COGS & COS: How are They Calculated and Why Does it Matter?

Cost of goods sold (COGS) and cost of sales (COS) refer to expenses directly related to creating the products or providing the services that generate revenue for your business. Inventory-based businesses that sell goods record their product sourcing and manufacturing costs as COGS. Businesses that sell services commonly drop the word "goods" from the name of this financial category and call it “cost of sales" instead (or interchangeably,  “cost of service” or “cost of revenue.”)

In all cases, gross profit (GP) is simply the profit remaining after subtracting COGS or COS from revenue. Gross margin (GM) is the percentage you get when you divide GP by revenue. GM is a critical metric for most scaling businesses to budget around. It's often a pivotal metric to make or break a successful equity capital raise or bank debt negotiation because it determines how much profit is generated from each new dollar of sales revenue.
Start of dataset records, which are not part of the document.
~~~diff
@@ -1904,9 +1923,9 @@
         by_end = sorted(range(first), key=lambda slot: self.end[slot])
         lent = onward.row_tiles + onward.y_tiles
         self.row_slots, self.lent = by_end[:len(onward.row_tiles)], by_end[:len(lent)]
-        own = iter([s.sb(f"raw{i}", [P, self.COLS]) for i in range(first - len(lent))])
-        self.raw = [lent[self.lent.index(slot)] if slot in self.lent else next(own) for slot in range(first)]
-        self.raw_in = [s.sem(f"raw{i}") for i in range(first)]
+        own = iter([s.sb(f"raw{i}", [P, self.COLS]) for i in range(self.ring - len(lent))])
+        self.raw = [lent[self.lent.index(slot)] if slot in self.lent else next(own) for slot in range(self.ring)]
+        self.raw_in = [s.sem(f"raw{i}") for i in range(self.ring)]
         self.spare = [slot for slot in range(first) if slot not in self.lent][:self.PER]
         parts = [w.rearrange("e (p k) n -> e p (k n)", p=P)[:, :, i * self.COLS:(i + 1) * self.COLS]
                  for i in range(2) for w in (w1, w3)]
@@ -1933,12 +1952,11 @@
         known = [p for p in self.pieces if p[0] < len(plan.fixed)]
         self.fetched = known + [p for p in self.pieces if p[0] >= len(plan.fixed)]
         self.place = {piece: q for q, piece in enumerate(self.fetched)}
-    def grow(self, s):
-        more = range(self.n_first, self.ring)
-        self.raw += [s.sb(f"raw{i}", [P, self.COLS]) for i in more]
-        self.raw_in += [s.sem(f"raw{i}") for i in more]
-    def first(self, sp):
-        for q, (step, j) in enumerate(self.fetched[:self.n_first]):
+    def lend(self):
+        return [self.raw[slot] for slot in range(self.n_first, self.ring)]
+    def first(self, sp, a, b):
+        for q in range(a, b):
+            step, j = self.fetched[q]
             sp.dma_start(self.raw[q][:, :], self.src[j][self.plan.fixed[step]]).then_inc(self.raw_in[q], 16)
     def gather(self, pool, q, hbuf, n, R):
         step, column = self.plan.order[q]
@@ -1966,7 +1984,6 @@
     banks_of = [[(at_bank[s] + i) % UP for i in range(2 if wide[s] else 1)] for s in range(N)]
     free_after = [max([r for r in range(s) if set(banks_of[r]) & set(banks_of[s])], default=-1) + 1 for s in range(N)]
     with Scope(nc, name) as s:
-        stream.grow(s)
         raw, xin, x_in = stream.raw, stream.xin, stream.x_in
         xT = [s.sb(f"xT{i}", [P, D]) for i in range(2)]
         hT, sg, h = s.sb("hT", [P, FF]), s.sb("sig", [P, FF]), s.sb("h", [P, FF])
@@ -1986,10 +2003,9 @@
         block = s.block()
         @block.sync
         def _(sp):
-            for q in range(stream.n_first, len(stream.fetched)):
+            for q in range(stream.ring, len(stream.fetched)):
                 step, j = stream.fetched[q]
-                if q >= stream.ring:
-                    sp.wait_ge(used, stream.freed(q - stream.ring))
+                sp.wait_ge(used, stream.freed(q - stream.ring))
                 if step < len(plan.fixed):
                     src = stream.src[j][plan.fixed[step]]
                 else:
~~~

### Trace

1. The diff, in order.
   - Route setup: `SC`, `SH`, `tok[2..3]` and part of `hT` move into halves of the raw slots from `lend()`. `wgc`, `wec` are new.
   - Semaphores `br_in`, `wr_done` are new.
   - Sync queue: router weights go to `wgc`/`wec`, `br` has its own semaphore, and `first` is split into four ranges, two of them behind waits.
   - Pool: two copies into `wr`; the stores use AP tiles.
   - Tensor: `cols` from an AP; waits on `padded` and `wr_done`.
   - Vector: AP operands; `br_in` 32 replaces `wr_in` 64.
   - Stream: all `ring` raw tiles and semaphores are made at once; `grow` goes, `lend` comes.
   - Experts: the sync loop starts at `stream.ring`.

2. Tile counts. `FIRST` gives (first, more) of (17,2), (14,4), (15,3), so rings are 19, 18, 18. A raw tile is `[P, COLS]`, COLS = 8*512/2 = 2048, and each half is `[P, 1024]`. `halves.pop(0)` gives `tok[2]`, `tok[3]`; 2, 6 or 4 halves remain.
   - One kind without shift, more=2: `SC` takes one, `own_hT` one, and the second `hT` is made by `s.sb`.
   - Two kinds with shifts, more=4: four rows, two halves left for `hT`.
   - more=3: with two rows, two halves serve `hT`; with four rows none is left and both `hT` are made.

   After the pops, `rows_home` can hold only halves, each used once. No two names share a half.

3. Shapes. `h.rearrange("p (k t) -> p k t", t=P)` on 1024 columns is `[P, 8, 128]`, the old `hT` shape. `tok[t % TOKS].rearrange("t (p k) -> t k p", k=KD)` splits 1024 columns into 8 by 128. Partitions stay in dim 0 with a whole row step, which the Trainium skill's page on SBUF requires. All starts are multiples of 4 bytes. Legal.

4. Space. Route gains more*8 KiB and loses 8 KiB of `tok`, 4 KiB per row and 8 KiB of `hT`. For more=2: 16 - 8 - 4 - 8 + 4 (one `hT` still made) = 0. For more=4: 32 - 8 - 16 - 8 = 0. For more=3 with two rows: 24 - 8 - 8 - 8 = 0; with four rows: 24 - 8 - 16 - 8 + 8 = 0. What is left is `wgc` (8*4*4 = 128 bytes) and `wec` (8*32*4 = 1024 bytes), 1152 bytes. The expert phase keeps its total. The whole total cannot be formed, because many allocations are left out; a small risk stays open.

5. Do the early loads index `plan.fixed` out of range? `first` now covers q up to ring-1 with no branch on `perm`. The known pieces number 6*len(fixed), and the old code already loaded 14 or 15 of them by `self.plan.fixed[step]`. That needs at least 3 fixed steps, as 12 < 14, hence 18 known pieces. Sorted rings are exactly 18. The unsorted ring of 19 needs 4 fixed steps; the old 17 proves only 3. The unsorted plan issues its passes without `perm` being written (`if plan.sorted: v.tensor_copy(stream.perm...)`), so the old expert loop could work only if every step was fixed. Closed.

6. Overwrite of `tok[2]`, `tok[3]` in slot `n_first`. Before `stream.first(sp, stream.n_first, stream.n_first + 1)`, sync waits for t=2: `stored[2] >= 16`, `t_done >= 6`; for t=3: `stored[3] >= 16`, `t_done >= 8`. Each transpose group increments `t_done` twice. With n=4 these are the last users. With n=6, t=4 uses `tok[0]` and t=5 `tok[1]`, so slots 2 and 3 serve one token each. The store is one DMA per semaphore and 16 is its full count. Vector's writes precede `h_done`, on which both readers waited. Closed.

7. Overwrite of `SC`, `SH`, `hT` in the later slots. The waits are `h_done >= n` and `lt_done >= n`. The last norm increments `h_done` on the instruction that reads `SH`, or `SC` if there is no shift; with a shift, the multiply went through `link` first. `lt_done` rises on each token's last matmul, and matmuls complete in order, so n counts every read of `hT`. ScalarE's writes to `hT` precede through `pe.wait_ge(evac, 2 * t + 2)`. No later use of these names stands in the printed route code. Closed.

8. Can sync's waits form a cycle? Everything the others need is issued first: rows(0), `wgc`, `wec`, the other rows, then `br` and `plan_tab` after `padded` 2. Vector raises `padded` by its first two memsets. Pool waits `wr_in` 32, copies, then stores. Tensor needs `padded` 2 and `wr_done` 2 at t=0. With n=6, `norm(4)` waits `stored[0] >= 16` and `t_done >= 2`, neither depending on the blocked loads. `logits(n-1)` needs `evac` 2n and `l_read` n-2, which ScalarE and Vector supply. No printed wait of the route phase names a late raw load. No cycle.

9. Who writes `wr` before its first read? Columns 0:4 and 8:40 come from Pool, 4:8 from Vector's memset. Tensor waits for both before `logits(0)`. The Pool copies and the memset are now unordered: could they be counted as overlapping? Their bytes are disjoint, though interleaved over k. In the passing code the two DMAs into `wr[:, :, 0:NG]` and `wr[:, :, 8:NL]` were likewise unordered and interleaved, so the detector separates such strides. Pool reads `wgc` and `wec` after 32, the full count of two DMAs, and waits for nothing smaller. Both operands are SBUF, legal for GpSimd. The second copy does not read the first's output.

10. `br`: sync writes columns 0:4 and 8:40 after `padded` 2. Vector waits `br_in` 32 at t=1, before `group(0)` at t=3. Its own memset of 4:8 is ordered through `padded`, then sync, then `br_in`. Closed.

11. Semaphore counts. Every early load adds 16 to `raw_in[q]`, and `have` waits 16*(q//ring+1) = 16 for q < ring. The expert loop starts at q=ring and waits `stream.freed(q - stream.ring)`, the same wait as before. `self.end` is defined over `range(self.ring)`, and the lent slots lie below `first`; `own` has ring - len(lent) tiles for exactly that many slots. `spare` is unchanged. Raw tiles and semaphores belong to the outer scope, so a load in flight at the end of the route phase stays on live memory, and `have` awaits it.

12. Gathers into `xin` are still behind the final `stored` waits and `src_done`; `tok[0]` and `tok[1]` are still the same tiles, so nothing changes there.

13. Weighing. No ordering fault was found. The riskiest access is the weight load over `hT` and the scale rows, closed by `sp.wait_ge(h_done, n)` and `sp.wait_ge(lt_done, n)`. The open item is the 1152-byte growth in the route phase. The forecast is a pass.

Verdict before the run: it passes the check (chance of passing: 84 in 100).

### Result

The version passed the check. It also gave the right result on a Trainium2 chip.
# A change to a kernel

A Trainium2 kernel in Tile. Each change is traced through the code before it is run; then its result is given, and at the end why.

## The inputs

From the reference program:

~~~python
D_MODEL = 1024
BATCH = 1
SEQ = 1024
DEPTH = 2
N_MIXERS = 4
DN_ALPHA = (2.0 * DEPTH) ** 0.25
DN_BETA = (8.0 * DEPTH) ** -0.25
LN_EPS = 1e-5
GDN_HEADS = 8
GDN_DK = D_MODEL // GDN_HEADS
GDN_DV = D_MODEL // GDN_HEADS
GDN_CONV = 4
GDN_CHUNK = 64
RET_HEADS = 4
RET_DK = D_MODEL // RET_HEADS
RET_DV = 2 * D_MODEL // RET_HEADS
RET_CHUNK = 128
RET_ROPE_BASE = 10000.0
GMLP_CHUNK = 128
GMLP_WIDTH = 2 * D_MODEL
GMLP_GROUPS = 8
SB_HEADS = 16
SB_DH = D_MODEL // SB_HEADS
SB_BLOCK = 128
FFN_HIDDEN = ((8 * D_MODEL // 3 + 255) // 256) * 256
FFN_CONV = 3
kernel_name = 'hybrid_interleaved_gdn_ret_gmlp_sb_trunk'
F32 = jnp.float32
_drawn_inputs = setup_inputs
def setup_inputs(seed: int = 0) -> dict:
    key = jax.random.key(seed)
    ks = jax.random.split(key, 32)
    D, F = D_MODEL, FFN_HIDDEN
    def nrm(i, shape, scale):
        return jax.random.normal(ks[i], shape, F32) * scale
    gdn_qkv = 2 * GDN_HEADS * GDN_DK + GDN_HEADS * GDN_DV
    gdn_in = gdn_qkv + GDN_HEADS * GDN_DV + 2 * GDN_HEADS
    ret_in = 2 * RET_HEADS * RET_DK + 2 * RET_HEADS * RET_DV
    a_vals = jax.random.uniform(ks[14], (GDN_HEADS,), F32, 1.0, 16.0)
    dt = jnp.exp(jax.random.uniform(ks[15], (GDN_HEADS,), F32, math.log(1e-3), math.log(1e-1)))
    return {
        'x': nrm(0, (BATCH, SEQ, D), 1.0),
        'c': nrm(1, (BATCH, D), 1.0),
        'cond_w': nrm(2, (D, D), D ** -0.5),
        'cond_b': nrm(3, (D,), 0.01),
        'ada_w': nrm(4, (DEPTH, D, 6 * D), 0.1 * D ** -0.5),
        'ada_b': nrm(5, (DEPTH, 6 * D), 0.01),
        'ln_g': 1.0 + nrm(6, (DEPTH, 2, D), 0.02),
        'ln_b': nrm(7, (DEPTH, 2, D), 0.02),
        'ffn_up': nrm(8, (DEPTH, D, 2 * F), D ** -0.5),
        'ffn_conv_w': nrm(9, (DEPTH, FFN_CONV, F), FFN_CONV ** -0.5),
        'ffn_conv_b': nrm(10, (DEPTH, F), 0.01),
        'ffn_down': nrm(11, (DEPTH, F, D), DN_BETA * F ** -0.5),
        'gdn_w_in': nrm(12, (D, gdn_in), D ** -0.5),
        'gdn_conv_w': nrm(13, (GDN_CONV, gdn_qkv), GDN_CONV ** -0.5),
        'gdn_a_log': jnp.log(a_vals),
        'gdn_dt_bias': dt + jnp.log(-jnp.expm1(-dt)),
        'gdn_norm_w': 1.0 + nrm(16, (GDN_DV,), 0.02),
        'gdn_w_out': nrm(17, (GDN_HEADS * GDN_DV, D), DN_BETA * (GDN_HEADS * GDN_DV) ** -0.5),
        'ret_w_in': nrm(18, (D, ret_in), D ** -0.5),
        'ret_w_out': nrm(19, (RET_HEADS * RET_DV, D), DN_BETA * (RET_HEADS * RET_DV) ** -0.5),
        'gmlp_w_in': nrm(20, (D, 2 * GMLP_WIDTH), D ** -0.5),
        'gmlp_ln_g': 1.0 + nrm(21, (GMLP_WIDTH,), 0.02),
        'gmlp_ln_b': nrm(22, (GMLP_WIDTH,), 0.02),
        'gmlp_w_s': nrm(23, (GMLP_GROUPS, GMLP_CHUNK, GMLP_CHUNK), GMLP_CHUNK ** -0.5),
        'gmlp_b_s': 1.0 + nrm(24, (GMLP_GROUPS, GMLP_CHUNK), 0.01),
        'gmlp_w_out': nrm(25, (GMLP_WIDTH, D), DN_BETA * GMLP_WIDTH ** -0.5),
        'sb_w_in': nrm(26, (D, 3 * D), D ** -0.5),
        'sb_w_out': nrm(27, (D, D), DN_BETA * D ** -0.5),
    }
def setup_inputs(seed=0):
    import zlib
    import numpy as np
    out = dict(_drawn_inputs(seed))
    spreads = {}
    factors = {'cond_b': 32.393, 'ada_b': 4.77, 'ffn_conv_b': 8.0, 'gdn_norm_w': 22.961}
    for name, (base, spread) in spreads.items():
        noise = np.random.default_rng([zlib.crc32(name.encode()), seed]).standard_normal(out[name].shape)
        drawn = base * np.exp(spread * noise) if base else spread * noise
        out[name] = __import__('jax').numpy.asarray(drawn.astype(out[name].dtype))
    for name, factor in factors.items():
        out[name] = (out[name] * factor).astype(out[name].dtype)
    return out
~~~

To understand your GM, it's crucial to calculate your COGS or COS correctly. These metrics not only help you to make informed management decisions that optimize both profits and cash flow, but also enable investors and lenders to determine your business' valuation and creditworthiness.

Unpacking COGS for Inventory-Based Businesses

SPRCHRGR generally defines COGS as "all costs associated with getting a unit of product into retail packaging and ready for sale." This usually includes:

  • Sourcing, manufacturing and retail packaging costs themselves

  • Inbound freight costs

  • Any tariffs and warehousing costs to receive finished goods from an external supplier and store them until they're sold

COGS can also include "tricky bits" such as consumable parts used in the production process along with factory overhead and labor costs. Those should all be allocated on a per-unit basis whenever possible.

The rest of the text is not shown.